Num gesto estético que se constitui simultaneamente enquanto gesto político, esta conferência realizou-se no evento Indirecções Generativas e teve lugar numa antiga piscina municipal de Montemor-o-Novo (7 de Setembro de 2013).

Inúmeros pensadores críticos e activistas hoje em dia olham para o passado em busca de estratégias que lhes permitam desenhar futuros inclusivos (de identidade sexual, de anti-racismo). Pense-se, por ex., no ‘temporal drag’ de Elizabeth Freeman, ou na aproporiação femme-nista de ‘vintage’ de Ulrika Dahl’s. Considere-se nesta perspectiva o estudo de clássicos pós-coloniais como o Manifesto Antropofágico de Oswald de Andrade, de 1928, ou de histórias ‘menores’ (como, por exemplo, as Africanas). Nesta minha contribuição gostaria de interrogar como é que estes saltos anacronistas acontecem. Como é que saltamos para futuros do passado?
Sendo devedora do facto de tanto o pós-feminismo como o pós-colonialismo conterem em si um certo anacronismo (as pós feministas consideraram o feminismo fora de moda e enterraram-no prematuramente; a temporalidade pós colonialista é mais complexa), eu gostaria de tentar uma discussão precisa da noção de ‘geração’. Geração (de acordo com a raíz etimológica genoi) pergunta como podemos classificar ideias e (de genesthai; vir a ser) como essas ideias são geradas e permanecem generativas.
A relação estreita entre genoi e genesthai torna claro que não nos devemos apressar a colocar de parte os padrões da temporalidade linear; indirecções entrecruzam-se com direcções. e Alargar e afinar a noção de ‘geração’, argumentarei, tem potencial para o projecto deste Encontro.
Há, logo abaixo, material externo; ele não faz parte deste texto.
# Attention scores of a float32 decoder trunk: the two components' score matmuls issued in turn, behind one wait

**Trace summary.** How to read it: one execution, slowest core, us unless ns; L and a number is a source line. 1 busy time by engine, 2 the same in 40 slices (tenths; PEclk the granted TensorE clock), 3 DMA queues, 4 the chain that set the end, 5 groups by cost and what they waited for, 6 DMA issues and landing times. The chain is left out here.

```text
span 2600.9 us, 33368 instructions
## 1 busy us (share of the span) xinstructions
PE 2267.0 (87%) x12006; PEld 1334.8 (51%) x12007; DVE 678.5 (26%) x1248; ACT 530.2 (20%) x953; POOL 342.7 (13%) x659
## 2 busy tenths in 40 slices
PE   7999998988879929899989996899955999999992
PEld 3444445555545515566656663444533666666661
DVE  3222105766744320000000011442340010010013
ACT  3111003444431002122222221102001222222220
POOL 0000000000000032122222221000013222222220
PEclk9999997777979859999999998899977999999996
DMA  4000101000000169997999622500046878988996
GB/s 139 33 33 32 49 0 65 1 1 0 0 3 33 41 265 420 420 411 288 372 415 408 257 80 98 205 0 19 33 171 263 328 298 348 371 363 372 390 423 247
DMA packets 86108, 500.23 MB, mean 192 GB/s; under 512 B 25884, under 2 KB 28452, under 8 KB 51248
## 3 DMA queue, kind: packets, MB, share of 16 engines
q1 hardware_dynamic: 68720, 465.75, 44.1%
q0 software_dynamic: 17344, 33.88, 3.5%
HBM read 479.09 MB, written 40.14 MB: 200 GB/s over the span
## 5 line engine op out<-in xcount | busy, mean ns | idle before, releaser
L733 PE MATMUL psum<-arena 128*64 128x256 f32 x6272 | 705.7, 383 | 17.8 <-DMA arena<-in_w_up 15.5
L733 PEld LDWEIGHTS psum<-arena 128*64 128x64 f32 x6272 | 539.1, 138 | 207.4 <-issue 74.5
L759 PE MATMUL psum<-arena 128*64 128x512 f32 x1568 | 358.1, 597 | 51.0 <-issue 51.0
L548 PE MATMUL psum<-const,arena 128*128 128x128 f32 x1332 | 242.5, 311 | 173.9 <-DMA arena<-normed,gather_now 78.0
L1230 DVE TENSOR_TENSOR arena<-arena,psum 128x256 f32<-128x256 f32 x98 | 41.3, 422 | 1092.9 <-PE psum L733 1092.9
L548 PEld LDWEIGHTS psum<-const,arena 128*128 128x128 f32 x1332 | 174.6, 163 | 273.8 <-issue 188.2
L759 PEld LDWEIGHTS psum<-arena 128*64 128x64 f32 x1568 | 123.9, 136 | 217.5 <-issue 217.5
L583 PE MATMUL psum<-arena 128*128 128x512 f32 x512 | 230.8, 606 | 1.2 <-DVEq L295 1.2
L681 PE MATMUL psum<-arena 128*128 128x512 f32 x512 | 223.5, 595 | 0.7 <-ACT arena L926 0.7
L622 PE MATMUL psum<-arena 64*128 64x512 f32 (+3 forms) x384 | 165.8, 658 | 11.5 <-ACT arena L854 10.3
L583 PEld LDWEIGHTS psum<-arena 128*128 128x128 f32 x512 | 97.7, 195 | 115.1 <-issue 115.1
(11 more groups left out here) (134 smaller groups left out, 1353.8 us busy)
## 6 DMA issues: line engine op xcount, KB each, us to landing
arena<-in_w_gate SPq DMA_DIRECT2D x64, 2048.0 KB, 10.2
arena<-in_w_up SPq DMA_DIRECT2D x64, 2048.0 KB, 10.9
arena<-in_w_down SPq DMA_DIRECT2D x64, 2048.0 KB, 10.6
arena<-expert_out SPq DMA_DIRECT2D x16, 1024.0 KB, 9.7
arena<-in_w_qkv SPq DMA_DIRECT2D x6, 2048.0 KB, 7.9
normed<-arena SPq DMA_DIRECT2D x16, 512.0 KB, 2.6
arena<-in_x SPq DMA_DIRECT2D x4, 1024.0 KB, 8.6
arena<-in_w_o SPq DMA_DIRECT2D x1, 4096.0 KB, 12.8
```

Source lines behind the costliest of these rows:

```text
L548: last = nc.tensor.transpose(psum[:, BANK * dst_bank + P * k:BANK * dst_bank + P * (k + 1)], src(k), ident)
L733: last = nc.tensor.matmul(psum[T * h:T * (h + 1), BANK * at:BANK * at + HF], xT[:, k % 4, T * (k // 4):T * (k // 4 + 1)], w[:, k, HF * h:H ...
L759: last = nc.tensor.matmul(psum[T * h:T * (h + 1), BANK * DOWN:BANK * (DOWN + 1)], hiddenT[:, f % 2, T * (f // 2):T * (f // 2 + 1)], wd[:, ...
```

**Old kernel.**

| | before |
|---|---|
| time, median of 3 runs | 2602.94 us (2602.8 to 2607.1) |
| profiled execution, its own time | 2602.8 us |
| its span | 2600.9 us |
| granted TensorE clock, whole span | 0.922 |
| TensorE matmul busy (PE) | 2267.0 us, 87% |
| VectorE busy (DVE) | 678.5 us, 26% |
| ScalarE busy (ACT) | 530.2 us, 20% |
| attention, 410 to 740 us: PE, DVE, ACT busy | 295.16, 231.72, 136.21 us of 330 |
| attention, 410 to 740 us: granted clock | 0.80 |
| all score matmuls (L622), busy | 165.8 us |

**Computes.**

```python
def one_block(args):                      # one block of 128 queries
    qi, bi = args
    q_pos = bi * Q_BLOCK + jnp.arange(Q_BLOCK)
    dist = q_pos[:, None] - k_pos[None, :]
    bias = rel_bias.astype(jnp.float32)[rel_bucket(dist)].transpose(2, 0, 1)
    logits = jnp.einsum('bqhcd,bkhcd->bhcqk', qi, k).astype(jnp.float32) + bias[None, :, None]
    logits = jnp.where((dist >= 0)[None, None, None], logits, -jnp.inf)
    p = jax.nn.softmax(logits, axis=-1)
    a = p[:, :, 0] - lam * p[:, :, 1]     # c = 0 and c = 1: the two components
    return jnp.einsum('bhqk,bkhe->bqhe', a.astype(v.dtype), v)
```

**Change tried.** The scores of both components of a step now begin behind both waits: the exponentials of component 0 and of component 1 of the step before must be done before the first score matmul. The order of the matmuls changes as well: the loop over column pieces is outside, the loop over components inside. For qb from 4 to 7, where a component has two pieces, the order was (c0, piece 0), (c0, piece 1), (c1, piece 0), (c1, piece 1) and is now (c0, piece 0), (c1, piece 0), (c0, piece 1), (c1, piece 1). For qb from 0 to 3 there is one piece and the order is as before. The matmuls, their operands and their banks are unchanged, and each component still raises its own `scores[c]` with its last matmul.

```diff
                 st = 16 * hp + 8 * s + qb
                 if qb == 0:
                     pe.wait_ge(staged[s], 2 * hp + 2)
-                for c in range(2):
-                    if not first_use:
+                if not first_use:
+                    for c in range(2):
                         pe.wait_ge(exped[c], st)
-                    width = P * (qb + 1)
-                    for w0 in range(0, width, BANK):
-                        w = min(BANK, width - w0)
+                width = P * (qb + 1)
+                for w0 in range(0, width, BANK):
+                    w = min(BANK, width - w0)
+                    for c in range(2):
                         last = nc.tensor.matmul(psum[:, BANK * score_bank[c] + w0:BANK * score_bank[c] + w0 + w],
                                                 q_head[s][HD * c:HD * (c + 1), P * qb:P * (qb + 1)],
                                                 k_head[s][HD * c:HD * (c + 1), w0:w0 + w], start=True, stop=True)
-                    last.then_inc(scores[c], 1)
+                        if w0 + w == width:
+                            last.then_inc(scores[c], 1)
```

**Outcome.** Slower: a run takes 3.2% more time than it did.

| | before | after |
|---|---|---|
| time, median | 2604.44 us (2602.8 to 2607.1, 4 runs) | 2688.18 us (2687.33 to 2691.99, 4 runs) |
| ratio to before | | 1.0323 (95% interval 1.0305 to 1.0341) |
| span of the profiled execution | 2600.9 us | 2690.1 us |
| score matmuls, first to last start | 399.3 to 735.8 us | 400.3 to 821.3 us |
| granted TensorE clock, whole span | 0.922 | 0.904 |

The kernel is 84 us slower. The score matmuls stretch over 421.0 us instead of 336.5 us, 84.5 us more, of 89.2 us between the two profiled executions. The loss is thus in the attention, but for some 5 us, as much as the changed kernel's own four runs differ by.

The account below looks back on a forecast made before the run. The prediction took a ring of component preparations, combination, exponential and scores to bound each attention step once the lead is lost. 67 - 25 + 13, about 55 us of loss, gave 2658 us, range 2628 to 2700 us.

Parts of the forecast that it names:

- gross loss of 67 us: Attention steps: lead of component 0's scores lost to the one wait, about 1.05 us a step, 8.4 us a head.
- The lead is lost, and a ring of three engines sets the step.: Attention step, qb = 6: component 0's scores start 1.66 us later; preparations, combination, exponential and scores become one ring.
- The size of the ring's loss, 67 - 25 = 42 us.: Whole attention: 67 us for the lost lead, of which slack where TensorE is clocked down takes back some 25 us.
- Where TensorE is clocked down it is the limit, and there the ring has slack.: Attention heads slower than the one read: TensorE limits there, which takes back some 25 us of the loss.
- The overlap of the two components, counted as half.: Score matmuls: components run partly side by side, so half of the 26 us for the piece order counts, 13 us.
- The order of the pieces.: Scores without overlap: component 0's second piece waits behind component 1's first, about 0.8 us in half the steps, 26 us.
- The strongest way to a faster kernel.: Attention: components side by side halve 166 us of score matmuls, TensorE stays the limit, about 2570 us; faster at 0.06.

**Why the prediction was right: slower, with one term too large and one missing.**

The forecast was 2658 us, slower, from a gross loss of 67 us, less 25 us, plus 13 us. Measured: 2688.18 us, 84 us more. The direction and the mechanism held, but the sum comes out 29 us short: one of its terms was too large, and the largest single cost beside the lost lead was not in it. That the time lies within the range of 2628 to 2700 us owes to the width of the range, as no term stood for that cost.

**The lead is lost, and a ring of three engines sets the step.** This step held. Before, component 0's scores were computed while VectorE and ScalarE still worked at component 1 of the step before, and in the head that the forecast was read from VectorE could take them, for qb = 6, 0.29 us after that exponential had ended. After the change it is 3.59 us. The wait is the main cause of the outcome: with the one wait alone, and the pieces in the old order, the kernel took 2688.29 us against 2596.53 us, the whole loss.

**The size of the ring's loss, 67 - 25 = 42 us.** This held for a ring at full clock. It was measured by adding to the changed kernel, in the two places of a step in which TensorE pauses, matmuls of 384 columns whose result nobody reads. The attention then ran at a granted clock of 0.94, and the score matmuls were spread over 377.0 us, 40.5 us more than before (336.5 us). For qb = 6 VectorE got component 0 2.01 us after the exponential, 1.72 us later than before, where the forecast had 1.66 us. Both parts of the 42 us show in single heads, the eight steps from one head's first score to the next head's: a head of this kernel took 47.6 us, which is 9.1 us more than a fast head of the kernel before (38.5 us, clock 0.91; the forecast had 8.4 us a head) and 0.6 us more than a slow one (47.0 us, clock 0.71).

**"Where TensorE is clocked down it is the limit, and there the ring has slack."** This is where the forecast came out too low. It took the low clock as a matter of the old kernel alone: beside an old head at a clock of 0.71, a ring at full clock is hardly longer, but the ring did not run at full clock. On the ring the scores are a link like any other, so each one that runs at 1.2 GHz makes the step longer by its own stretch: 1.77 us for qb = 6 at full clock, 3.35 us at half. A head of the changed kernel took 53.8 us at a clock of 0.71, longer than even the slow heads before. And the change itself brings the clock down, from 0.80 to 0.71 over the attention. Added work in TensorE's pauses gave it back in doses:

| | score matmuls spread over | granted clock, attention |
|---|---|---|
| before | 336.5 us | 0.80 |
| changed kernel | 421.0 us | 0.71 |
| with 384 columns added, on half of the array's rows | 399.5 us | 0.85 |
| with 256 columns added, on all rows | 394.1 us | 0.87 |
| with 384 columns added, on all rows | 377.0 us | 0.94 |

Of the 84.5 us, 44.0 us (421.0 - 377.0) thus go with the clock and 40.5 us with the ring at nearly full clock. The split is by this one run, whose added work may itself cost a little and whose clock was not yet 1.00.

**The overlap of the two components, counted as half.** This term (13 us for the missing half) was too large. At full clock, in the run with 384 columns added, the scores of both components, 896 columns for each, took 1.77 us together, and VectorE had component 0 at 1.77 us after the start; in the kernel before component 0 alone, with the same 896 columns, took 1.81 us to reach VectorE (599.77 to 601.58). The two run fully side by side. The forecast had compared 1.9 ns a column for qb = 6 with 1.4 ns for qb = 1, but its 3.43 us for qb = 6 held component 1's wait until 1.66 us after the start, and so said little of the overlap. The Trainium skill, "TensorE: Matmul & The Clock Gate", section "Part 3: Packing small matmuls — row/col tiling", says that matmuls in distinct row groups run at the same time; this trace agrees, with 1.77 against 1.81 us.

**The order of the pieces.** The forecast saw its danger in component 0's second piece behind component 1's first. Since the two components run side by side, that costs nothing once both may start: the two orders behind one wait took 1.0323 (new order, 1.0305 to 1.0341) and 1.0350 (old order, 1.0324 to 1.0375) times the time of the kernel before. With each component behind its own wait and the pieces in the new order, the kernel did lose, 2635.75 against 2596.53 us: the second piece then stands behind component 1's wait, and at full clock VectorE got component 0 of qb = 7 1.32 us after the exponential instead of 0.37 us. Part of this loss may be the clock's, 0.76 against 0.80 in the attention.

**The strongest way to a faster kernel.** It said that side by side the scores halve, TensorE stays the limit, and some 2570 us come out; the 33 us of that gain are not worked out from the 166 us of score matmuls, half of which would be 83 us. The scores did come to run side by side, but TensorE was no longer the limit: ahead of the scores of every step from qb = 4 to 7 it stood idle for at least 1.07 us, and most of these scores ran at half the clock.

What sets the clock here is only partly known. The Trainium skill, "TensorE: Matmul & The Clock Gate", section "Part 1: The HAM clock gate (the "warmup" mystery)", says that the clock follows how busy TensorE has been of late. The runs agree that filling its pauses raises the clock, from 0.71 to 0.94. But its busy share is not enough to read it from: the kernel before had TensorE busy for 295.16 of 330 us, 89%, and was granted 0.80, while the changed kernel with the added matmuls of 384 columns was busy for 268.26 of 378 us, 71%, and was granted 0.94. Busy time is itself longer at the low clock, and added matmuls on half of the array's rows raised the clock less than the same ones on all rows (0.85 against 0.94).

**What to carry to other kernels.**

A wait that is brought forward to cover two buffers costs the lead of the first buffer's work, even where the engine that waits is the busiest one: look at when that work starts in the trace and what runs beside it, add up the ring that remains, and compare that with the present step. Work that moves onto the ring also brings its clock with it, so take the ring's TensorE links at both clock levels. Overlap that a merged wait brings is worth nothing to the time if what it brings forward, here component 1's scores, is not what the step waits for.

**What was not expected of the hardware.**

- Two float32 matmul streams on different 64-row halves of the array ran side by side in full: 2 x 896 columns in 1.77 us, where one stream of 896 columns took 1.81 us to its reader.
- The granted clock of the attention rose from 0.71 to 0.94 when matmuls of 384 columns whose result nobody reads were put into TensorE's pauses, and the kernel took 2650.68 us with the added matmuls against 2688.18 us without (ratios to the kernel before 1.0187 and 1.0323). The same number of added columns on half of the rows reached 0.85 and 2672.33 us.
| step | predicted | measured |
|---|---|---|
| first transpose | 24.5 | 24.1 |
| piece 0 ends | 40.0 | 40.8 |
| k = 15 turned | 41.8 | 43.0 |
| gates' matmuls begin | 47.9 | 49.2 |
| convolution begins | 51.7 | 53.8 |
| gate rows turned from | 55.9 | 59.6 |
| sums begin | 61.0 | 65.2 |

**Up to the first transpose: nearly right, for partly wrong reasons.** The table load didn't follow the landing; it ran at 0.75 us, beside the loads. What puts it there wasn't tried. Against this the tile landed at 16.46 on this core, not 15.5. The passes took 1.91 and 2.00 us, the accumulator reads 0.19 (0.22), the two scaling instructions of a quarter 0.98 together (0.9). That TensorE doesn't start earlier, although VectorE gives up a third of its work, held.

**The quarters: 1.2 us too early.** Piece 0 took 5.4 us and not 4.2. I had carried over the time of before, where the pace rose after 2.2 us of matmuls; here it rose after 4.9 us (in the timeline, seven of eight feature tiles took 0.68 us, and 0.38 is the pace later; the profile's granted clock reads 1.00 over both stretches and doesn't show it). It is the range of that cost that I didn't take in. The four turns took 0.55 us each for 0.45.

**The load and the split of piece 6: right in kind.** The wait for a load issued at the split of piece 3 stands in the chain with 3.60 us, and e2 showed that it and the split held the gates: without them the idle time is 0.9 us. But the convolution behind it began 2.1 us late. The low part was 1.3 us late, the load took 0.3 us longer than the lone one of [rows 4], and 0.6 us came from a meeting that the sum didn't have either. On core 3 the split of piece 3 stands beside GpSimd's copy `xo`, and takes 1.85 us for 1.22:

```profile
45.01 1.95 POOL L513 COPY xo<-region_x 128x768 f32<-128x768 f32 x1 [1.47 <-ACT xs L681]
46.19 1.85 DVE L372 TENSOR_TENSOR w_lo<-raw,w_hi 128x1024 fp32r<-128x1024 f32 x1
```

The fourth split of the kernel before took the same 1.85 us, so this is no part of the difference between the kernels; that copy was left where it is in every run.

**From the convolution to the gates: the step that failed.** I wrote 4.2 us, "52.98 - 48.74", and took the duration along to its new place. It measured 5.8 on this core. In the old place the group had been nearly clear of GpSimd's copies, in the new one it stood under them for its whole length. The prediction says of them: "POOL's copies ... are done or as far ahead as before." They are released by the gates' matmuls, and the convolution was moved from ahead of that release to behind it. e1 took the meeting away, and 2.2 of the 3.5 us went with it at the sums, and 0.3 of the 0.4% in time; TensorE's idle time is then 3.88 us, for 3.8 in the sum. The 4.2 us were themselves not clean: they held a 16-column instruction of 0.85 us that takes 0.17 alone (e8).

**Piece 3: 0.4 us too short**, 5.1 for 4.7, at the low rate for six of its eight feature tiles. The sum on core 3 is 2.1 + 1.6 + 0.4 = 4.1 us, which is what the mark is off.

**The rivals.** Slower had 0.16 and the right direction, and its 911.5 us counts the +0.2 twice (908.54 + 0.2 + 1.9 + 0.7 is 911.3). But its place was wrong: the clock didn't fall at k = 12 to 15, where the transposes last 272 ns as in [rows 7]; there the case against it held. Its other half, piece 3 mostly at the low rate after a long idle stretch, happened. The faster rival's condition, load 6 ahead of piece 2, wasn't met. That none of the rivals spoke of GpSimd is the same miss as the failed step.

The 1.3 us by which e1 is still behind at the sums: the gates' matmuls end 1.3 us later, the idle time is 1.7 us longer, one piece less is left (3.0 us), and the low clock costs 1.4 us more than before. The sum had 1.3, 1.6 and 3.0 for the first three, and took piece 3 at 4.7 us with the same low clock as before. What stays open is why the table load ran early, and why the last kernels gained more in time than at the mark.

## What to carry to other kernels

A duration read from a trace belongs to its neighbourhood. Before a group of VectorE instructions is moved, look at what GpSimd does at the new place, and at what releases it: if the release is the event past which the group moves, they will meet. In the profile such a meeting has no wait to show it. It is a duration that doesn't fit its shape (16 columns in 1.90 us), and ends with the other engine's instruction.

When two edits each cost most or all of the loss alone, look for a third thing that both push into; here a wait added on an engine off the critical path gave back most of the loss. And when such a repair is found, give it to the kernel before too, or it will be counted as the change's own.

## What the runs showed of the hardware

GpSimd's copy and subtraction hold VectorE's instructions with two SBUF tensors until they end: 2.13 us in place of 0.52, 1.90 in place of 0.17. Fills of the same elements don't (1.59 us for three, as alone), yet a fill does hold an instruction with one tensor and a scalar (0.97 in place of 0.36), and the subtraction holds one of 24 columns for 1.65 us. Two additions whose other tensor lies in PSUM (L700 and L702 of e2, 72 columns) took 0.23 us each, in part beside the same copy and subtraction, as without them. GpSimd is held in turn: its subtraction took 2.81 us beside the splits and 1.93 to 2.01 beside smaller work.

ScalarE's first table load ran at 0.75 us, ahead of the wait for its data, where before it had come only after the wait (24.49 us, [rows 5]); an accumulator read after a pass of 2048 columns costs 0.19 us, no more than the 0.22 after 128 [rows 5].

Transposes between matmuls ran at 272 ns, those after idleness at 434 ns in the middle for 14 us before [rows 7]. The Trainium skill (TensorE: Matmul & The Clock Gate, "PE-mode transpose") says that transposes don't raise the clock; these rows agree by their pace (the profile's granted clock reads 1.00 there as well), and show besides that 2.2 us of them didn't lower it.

Imagens: Isabel Brison e Nuno Rodrigues de Sousa; Som: stress.fm (Nuno Torres).

Iris van der Tuin é Professora Assistente de Estudos de Género no Department of Media and Culture Studies na Utrecht University. Trabalha sobre epistemologias feministas e o novo materialismo, escrevendo sobre estes temas para várias revistas da especialidade. É co-directora da organização European Association for Gender Research, Education and Documentation (ATGENDER).